■ What is expected ■
Within the entries below, the lines from the one with "part], wa[plan.name][:, col:col" through the one with "wait_past(dve, q.b_pv, GROUPS" are to be set down exactly, both ends kept.

____

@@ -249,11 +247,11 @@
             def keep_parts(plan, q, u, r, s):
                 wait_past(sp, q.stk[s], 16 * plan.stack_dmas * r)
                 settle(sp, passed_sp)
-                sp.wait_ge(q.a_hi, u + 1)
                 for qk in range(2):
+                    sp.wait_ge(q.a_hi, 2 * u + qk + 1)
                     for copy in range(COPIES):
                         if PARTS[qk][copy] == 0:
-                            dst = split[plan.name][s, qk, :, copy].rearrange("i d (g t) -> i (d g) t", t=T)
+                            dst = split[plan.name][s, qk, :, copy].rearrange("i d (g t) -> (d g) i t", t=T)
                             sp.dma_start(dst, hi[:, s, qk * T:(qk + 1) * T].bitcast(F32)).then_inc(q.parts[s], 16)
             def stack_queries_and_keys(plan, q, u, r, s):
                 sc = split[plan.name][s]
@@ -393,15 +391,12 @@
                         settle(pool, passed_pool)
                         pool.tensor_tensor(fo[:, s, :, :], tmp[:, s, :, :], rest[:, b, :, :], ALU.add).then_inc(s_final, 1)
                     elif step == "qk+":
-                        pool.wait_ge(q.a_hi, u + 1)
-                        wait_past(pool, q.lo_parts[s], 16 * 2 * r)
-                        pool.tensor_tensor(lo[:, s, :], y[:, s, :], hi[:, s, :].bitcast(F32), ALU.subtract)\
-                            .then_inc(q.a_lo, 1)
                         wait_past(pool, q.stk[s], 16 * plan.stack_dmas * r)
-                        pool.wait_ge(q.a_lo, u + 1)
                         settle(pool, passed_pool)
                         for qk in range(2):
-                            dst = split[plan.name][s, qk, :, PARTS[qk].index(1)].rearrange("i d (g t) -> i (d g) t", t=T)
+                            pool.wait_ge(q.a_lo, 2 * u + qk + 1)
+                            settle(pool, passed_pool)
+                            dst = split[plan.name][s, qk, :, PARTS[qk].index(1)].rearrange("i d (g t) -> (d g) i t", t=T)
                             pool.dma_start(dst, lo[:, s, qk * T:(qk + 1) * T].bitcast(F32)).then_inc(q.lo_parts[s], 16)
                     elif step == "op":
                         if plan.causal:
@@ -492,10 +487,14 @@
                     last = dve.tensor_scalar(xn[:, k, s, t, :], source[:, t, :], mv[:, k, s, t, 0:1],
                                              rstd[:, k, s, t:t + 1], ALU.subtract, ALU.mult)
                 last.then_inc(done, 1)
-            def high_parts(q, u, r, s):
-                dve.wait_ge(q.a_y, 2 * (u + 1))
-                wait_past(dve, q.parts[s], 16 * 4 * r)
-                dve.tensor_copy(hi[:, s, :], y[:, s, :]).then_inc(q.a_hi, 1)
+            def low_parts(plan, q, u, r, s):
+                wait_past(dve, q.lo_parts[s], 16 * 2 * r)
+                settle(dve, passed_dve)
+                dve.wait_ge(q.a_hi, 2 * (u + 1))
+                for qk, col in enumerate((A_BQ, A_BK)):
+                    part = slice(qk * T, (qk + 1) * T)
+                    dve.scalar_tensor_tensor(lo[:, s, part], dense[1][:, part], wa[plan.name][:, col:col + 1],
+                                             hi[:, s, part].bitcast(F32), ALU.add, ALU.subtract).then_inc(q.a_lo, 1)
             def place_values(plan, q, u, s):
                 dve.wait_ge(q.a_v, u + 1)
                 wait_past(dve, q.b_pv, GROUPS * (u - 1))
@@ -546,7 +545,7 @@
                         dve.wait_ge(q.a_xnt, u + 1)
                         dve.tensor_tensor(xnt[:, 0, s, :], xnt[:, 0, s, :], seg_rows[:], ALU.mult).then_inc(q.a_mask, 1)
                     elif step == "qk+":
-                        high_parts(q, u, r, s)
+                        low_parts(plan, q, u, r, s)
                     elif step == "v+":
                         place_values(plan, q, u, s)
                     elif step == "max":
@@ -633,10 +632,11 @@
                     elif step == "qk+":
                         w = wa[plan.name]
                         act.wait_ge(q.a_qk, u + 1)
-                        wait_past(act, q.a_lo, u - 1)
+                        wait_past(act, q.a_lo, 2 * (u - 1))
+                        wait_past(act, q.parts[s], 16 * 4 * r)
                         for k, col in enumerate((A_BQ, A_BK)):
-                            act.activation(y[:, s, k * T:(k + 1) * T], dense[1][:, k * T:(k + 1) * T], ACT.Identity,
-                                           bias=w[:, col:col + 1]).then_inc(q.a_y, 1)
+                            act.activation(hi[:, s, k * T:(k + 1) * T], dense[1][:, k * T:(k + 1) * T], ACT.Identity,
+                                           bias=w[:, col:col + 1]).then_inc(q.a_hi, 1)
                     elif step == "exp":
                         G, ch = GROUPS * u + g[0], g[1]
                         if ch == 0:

____

■ Output ■
+                    dve.scalar_tensor_tensor(lo[:, s, part], dense[1][:, part], wa[plan.name][:, col:col + 1],
+                                             hi[:, s, part].bitcast(F32), ALU.add, ALU.subtract).then_inc(q.a_lo, 1)
             def place_values(plan, q, u, s):
                 dve.wait_ge(q.a_v, u + 1)
                 wait_past(dve, q.b_pv, GROUPS * (u - 1))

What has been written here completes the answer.